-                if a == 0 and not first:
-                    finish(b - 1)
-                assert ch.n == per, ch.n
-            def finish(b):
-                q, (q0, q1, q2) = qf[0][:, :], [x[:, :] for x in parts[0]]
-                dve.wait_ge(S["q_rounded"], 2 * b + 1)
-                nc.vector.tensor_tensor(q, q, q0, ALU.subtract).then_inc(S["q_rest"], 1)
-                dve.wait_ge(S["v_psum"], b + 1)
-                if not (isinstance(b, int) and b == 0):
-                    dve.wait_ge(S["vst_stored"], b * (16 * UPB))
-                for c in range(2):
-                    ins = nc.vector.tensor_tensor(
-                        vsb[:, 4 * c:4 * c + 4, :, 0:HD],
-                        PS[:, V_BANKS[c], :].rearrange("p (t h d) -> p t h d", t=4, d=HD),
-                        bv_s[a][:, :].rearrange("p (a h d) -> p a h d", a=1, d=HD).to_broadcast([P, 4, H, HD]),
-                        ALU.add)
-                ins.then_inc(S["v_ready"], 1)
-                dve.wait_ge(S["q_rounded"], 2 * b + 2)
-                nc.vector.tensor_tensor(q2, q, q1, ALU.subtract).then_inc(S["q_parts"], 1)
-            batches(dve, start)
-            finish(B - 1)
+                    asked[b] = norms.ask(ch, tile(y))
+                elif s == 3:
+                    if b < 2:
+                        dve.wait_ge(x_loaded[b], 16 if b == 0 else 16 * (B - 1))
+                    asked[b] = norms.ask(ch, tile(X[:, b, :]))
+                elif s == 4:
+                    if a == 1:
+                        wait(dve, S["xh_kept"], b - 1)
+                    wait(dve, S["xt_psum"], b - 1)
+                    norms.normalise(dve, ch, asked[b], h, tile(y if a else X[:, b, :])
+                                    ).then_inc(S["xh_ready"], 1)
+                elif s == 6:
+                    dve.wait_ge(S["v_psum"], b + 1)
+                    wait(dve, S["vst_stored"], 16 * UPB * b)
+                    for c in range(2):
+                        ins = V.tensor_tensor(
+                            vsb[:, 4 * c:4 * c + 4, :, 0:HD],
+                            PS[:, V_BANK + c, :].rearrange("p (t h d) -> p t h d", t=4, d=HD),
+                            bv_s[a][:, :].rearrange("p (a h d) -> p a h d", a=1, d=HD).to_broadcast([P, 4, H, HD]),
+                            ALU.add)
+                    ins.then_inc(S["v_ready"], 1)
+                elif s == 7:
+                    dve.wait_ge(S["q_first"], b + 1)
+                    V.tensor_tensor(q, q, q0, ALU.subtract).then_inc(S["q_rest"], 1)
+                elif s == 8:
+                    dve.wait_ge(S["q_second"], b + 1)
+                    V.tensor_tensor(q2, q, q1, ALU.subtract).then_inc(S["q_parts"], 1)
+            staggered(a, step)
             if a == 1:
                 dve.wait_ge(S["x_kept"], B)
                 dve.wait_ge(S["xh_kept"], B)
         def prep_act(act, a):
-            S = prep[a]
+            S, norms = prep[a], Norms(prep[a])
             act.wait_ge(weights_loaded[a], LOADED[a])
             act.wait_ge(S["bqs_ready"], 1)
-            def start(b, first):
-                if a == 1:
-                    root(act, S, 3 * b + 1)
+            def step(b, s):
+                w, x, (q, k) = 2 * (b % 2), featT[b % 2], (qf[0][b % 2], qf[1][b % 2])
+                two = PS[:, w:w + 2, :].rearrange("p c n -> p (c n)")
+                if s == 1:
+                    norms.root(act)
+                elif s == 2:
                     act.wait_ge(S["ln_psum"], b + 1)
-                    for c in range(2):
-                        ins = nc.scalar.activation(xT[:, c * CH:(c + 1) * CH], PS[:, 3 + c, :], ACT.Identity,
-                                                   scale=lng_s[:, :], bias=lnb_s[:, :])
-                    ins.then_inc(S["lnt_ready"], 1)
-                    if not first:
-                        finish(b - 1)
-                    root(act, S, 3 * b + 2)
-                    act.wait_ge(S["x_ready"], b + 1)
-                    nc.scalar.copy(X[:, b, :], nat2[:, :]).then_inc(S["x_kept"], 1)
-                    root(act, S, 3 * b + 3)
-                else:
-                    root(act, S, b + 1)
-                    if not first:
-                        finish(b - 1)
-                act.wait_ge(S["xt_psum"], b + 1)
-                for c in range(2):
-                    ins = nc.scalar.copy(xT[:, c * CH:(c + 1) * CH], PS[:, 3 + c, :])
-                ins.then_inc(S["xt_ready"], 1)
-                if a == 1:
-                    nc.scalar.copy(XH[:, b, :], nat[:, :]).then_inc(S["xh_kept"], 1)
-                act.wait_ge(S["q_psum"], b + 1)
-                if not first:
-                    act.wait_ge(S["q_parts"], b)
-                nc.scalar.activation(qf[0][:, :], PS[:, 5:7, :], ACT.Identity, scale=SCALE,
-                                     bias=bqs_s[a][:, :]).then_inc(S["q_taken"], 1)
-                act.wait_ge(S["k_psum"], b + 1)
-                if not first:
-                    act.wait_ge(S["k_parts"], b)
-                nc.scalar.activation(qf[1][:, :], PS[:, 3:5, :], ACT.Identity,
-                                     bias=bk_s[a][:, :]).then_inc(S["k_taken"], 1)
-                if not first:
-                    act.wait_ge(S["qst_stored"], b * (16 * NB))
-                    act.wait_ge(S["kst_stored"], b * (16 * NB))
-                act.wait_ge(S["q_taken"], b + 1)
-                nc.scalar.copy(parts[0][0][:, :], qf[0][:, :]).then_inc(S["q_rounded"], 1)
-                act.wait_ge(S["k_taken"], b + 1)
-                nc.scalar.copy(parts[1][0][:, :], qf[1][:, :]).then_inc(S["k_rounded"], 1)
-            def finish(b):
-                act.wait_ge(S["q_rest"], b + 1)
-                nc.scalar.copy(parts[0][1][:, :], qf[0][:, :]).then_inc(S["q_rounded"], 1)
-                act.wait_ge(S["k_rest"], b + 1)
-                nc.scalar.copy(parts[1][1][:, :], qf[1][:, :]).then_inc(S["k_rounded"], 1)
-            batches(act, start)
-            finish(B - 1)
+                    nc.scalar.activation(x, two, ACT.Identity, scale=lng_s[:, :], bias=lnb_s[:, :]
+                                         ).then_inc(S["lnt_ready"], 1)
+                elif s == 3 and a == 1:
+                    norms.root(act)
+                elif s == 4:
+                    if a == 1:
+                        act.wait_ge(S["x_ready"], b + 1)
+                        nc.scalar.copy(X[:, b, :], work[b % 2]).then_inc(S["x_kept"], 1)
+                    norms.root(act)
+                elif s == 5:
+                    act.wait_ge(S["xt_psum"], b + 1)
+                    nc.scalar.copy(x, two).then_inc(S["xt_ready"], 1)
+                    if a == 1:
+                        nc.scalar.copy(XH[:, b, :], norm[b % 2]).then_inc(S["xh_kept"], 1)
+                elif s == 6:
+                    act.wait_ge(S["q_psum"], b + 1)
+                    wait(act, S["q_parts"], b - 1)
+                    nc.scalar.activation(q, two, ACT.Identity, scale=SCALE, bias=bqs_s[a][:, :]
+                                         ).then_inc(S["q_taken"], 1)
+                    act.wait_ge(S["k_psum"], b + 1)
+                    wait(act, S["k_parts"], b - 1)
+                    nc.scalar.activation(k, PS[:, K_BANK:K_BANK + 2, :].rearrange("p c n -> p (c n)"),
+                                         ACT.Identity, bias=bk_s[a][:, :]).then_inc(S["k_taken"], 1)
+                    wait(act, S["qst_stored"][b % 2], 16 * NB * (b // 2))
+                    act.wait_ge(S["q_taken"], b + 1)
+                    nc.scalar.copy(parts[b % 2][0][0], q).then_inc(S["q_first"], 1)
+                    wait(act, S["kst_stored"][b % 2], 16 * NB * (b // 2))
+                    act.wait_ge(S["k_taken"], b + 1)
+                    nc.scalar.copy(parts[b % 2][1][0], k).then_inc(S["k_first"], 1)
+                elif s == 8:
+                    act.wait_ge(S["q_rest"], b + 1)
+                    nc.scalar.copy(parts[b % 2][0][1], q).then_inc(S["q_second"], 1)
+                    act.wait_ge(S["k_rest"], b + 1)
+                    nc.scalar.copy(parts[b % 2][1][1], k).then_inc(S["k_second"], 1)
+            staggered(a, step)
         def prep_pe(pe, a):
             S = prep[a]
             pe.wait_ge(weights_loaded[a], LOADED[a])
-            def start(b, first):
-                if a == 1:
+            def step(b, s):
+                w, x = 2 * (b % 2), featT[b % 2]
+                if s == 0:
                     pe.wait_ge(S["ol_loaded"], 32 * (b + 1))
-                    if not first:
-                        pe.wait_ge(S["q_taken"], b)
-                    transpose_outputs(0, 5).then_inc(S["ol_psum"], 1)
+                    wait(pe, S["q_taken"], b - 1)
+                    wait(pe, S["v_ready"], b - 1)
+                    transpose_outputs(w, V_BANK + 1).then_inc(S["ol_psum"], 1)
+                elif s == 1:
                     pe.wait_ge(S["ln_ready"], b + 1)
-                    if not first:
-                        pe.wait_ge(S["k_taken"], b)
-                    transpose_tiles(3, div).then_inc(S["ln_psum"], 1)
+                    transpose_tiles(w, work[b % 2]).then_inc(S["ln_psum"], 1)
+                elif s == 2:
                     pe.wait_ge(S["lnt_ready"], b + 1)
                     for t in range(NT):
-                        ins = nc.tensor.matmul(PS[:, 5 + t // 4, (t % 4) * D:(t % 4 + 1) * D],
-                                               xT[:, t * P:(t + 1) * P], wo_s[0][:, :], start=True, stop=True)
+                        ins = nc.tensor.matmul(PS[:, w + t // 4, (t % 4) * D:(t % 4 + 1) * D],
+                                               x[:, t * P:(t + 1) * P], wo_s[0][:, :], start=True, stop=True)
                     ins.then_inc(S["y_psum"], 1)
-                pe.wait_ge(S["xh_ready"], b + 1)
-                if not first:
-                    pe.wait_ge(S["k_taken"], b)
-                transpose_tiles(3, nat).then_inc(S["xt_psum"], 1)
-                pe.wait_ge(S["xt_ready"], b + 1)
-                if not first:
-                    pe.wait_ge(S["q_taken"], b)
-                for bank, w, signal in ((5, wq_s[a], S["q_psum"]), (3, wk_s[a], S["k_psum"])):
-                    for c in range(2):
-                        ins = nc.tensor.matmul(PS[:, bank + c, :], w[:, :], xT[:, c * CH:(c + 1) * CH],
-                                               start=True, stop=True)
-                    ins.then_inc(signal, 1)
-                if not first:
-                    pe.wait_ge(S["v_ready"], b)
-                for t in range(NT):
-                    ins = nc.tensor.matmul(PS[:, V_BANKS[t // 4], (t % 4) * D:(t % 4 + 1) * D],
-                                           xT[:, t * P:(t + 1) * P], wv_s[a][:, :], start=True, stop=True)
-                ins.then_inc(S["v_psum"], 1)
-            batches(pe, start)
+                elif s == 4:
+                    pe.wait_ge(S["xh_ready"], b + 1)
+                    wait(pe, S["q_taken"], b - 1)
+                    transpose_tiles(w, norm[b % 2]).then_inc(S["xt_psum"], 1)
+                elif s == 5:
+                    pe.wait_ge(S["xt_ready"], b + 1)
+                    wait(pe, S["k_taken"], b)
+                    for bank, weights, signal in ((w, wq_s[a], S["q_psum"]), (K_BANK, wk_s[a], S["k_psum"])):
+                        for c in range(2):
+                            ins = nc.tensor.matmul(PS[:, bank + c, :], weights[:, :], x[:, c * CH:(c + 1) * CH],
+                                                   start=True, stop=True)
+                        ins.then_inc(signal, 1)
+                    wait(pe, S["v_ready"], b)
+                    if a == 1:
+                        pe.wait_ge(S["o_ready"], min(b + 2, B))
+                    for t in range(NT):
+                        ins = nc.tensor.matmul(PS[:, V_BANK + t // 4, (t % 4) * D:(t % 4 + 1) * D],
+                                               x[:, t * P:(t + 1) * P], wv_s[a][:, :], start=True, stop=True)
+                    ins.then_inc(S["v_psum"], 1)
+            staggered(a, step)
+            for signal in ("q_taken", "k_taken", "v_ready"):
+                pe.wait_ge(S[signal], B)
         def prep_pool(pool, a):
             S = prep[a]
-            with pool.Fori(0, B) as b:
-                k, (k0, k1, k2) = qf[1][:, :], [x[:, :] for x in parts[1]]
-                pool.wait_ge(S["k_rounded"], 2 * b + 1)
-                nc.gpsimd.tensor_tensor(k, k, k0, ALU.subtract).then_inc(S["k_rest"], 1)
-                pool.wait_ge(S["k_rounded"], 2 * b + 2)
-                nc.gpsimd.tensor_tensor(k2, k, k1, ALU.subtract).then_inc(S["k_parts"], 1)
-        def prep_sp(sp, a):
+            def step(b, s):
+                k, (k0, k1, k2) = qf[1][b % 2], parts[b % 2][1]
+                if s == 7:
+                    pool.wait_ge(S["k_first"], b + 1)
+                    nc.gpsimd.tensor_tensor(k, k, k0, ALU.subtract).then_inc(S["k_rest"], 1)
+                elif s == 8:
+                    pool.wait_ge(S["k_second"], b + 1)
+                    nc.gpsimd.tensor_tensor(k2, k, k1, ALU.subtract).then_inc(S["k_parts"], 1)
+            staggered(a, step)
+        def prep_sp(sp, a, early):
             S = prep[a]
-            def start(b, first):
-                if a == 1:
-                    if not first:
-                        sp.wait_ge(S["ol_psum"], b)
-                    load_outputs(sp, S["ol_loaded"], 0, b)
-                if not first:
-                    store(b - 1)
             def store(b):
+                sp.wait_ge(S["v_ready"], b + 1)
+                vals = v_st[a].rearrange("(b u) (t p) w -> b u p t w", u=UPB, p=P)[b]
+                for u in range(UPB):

+ + +

- **What this task involves**
Show all lines from the records above where the word "scale" occurs.

- **Answer to this exercise**
-                                                   scale=lng_s[:, :], bias=lnb_s[:, :])
-                nc.scalar.activation(qf[0][:, :], PS[:, 5:7, :], ACT.Identity, scale=SCALE,
+                    nc.scalar.activation(x, two, ACT.Identity, scale=lng_s[:, :], bias=lnb_s[:, :]
+                    nc.scalar.activation(q, two, ACT.Identity, scale=SCALE, bias=bqs_s[a][:, :]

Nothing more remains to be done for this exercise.